Mogadishu, Somalia - Ali Shera and Musa Hussein point to the wreckage of an American Black Hawk helicopter tangled in a large prickly pear cactus, the only remaining evidence of a battle on this dusty side-street a decade ago that left 18 US soldiers dead.

On October 3, 1993, Shera was a lieutenant in Mohamed Farah Aidid's militia, and Hussein was a streetfighter toting a Kalashnikov assault rifle.
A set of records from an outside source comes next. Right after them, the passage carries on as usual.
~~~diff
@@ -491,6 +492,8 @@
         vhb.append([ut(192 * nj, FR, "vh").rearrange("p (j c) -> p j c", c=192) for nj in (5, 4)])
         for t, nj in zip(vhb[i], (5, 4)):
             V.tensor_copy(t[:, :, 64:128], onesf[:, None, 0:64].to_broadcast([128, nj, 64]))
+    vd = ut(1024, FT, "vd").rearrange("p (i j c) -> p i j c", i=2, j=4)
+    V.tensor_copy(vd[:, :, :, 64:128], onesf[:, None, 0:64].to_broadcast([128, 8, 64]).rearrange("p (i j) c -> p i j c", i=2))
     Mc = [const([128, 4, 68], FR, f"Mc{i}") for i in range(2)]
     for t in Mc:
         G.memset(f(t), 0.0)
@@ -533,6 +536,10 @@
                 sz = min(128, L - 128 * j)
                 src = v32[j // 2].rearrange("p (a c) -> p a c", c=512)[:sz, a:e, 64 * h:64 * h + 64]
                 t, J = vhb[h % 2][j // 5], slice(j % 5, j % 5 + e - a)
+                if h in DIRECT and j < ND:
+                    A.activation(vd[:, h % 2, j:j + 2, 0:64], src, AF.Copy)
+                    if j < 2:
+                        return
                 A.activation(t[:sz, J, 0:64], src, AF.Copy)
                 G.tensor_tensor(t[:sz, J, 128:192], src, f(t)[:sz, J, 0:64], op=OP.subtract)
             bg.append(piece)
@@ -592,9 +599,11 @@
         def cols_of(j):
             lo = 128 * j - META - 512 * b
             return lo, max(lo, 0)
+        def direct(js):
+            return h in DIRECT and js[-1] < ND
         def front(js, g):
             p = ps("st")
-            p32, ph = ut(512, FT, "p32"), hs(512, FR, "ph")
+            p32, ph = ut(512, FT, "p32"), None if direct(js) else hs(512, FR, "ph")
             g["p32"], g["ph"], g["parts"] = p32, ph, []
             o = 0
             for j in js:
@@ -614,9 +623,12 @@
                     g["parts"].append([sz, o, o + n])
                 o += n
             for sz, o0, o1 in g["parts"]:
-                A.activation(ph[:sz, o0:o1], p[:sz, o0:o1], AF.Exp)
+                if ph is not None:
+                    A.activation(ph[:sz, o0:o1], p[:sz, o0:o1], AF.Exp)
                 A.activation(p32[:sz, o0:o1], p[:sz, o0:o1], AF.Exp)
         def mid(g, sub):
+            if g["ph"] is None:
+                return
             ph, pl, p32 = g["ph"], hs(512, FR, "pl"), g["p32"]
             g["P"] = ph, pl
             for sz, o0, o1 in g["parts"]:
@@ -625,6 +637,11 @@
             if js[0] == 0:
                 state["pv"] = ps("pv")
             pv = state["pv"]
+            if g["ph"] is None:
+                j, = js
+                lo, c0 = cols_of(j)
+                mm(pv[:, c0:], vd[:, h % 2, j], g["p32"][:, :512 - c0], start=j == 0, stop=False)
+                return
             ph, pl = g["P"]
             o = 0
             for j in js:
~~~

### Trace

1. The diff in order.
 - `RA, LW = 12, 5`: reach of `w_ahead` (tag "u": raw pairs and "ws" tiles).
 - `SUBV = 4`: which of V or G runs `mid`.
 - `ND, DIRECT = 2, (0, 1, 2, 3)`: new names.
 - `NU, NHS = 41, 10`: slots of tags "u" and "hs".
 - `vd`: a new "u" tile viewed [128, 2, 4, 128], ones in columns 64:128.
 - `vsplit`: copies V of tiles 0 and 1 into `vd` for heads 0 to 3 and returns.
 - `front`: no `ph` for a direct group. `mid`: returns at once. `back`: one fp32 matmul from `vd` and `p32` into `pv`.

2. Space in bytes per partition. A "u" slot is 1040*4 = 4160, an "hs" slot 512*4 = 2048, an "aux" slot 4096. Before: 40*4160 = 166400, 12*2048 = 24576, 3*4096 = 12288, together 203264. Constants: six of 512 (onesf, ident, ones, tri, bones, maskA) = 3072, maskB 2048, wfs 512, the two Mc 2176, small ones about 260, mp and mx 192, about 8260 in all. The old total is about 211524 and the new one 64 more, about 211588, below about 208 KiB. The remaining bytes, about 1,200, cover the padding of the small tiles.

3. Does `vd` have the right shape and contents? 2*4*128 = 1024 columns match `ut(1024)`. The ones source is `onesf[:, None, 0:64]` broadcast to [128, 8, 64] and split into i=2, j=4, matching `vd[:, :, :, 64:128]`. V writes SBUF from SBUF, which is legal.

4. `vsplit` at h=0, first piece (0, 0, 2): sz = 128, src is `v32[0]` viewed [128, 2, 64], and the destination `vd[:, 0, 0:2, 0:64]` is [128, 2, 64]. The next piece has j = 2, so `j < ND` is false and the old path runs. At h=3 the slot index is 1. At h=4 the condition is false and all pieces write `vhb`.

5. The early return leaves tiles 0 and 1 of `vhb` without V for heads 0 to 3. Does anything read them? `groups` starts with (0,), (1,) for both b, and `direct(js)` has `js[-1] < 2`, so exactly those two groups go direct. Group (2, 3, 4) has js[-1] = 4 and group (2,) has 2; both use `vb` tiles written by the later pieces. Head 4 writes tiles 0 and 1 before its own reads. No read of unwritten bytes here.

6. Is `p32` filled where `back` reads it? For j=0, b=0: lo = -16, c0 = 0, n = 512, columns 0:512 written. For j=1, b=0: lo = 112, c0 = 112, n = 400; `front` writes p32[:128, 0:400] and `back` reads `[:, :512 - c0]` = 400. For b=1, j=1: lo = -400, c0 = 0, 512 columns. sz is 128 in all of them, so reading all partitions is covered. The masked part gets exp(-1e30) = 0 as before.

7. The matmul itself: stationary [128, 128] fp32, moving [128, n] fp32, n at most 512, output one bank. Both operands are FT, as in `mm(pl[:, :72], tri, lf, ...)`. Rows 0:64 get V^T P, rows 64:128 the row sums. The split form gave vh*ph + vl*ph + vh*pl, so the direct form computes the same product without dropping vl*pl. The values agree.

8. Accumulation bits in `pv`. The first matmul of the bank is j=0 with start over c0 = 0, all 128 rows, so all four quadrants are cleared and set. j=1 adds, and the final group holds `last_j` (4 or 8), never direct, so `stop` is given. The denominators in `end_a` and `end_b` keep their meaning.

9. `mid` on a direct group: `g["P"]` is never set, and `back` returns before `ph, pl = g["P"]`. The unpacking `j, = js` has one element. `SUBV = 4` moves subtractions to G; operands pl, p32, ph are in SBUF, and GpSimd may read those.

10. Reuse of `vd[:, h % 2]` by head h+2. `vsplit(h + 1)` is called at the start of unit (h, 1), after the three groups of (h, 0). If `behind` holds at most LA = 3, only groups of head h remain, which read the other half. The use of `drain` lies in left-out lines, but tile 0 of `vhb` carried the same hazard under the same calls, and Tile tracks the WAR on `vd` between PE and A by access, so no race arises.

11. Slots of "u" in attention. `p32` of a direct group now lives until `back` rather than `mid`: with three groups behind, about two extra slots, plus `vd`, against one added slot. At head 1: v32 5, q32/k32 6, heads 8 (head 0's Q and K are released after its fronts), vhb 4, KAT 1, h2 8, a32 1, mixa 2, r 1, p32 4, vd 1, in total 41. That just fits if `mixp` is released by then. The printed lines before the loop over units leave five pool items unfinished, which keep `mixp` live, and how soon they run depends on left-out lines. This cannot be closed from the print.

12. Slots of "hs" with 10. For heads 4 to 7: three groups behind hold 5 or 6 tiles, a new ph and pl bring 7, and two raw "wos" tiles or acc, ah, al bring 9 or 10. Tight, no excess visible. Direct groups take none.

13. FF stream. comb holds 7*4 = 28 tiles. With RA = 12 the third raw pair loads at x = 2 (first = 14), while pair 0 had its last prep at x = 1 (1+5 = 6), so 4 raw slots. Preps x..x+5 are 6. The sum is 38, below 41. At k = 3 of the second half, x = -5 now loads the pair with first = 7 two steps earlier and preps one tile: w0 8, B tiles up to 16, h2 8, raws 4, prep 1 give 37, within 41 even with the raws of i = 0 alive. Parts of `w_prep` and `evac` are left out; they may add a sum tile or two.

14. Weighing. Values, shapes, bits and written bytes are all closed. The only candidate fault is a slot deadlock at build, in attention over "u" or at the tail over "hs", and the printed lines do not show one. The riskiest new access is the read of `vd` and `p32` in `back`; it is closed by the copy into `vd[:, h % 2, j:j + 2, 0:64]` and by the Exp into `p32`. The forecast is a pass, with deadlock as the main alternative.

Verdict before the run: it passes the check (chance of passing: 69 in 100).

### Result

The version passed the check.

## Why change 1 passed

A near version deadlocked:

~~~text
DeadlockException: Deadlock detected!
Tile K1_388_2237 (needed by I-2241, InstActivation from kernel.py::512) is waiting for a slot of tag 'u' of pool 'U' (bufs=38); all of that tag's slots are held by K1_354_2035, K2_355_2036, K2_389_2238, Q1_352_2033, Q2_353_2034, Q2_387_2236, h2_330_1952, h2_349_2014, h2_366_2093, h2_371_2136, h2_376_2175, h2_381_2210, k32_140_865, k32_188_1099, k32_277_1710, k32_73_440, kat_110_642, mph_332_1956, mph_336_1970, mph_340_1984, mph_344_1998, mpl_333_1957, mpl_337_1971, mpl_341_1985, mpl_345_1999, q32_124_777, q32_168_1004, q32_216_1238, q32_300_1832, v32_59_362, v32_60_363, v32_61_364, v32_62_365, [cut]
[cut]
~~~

They said they rejoiced when they won the 19-hour battle against the world's only superpower.

"You can imagine Somalia, a small nation, we beat the most powerful country in the world," Shera, now 41, said. "For us, we were very happy we beat the Americans.'

In the years since then, though, they have come to hate the militias that still prowl Mogadishu's streets and the anarchy that prevents Somalia from rising above being the prototypical failed state. Shera and Hussein said they have seen too much death and destruction, especially in clan fighting.

We hate to carry guns

"Now we are tired, we've fought each other, and we can't defeat each other," said Hussein, 34, who along with Shera is now unemployed. "We hate to carry guns anymore.'

The rest

What a mess.

Posted: Mon Apr 03, 2006 12:28 pm
by Barbara Fitzpatrick
The "strongman" dictatorship is the next step after anarchy if the territory remains together - Somalia is a country in name only - it is actually a bunch of war lord (strongman dictator) militia-defined territories within the boundaries of the failed state of Somalia. Some war lords being more benevalent than others, some areas are doing better than others.

Individual Celts could switch tuaths, like we can switch states (and the state government) we live in (under). They had no private ownership of land. The territory stayed with the tuath.